Task: Below are the records; copy exactly the stretch from the line containing "- Idle time" through the line containing "The prediction was", both ends included, and nothing else.

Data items
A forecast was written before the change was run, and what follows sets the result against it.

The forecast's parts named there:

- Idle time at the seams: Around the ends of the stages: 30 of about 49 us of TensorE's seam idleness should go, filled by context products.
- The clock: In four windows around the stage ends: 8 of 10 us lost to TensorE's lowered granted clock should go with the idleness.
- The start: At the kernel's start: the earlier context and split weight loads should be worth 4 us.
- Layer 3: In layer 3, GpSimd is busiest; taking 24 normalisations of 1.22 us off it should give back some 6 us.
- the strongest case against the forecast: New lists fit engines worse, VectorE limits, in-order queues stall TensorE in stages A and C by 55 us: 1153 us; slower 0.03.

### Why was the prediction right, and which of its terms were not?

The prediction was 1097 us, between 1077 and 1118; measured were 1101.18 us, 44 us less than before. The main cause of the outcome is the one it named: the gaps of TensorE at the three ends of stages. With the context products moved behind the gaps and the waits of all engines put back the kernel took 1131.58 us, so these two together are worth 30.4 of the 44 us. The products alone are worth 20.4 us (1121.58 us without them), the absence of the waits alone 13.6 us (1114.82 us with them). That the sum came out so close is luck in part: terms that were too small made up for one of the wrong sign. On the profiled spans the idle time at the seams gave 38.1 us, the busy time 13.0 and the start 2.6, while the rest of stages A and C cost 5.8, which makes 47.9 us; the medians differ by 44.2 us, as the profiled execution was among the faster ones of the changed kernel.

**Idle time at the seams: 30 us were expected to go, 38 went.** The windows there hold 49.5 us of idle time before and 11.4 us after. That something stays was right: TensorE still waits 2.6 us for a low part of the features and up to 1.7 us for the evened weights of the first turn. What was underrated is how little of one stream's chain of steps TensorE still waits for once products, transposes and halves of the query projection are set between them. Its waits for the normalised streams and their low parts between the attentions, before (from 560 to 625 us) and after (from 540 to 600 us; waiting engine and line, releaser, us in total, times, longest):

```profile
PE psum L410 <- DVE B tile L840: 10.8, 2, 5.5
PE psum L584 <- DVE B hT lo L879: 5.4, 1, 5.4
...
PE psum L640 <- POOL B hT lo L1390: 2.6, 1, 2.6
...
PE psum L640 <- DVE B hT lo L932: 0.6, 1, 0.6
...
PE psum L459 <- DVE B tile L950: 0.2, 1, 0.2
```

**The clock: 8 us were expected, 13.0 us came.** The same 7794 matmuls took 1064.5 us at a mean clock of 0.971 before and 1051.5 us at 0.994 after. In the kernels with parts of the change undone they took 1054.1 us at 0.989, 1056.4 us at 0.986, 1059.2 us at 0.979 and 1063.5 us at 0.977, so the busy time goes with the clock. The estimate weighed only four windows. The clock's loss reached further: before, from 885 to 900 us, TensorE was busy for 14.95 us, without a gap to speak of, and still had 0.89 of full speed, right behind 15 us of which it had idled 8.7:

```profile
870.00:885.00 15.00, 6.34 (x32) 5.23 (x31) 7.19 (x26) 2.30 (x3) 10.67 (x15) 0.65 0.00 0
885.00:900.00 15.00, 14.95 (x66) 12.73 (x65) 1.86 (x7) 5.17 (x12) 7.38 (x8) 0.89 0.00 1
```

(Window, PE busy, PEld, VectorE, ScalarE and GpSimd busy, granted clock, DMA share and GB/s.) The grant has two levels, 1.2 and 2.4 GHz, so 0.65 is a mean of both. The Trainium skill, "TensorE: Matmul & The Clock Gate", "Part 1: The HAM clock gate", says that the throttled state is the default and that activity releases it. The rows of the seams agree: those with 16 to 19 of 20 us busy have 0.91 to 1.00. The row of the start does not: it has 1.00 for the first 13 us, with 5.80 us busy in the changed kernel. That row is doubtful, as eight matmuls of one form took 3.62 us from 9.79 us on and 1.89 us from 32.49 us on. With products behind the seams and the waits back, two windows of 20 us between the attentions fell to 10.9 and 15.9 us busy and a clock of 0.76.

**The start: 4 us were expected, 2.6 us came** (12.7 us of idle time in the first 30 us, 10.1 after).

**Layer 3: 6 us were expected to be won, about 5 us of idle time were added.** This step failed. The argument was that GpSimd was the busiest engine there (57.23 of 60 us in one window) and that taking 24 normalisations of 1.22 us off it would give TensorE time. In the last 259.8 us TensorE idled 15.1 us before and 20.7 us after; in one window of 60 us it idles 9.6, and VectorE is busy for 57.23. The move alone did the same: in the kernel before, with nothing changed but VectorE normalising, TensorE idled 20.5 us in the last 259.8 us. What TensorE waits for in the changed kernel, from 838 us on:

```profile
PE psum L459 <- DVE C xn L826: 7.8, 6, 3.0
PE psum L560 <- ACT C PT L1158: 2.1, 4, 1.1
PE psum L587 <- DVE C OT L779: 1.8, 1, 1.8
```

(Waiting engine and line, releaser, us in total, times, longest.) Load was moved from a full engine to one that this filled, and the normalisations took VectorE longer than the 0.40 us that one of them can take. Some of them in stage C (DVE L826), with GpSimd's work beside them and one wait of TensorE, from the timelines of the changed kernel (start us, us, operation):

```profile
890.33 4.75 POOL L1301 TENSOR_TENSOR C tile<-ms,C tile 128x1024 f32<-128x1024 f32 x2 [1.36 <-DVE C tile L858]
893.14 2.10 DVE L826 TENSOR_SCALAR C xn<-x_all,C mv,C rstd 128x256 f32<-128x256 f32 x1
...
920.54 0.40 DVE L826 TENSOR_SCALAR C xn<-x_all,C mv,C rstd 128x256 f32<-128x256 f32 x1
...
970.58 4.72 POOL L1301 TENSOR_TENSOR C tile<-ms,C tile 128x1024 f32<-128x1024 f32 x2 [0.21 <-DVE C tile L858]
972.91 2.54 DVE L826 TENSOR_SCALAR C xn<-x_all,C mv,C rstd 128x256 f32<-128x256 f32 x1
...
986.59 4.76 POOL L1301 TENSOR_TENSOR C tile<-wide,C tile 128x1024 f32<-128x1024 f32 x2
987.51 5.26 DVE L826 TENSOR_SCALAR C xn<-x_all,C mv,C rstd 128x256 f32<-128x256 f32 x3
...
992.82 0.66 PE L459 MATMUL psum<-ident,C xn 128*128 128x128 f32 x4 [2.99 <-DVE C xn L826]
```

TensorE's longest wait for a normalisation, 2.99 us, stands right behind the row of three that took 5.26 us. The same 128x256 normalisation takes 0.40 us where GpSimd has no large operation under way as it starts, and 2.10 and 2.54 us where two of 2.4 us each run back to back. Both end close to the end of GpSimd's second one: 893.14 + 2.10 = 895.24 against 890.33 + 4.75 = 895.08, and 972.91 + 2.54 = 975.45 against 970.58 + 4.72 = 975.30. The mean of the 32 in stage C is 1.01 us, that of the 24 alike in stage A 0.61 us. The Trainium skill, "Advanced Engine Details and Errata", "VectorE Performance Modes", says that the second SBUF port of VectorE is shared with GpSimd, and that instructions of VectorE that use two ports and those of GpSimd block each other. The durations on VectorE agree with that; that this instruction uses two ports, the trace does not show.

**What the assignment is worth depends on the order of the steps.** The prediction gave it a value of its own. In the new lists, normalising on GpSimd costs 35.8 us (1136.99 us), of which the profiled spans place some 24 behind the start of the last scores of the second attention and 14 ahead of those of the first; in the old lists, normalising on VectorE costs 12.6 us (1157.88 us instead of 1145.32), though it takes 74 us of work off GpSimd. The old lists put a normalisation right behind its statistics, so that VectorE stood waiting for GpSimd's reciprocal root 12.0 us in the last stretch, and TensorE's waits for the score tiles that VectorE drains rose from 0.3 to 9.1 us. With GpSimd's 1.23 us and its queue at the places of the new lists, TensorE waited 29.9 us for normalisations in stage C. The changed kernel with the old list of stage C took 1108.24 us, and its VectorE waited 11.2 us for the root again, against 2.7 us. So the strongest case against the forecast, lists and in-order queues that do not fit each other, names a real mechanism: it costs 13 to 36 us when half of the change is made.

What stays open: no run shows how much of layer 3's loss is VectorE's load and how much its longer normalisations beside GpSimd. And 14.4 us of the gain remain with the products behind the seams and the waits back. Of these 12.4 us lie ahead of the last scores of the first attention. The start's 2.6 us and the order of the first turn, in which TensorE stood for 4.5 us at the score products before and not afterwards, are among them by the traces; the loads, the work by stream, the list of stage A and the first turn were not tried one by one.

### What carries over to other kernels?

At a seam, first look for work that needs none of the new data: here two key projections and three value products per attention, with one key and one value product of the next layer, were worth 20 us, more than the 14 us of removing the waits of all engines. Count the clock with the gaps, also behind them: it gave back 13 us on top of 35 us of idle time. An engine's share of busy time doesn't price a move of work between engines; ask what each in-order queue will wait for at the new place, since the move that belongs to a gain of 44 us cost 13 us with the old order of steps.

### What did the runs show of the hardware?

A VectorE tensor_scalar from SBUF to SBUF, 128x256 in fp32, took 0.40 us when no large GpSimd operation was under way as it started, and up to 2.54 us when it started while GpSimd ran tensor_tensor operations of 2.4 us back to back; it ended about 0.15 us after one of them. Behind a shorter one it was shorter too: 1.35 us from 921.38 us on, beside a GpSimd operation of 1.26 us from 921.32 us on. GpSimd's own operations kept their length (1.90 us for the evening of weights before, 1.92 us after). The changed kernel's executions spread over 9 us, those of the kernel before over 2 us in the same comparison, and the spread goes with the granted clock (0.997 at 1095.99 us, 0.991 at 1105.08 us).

Your solution:
- Idle time at the seams: Around the ends of the stages: 30 of about 49 us of TensorE's seam idleness should go, filled by context products.
- The clock: In four windows around the stage ends: 8 of 10 us lost to TensorE's lowered granted clock should go with the idleness.
- The start: At the kernel's start: the earlier context and split weight loads should be worth 4 us.
- Layer 3: In layer 3, GpSimd is busiest; taking 24 normalisations of 1.22 us off it should give back some 6 us.
- the strongest case against the forecast: New lists fit engines worse, VectorE limits, in-order queues stall TensorE in stages A and C by 55 us: 1153 us; slower 0.03.

### Why was the prediction right, and which of its terms were not?

The prediction was 1097 us, between 1077 and 1118; measured were 1101.18 us, 44 us less than before. The main cause of the outcome is the one it named: the gaps of TensorE at the three ends of stages. With the context products moved behind the gaps and the waits of all engines put back the kernel took 1131.58 us, so these two together are worth 30.4 of the 44 us. The products alone are worth 20.4 us (1121.58 us without them), the absence of the waits alone 13.6 us (1114.82 us with them). That the sum came out so close is luck in part: terms that were too small made up for one of the wrong sign. On the profiled spans the idle time at the seams gave 38.1 us, the busy time 13.0 and the start 2.6, while the rest of stages A and C cost 5.8, which makes 47.9 us; the medians differ by 44.2 us, as the profiled execution was among the faster ones of the changed kernel.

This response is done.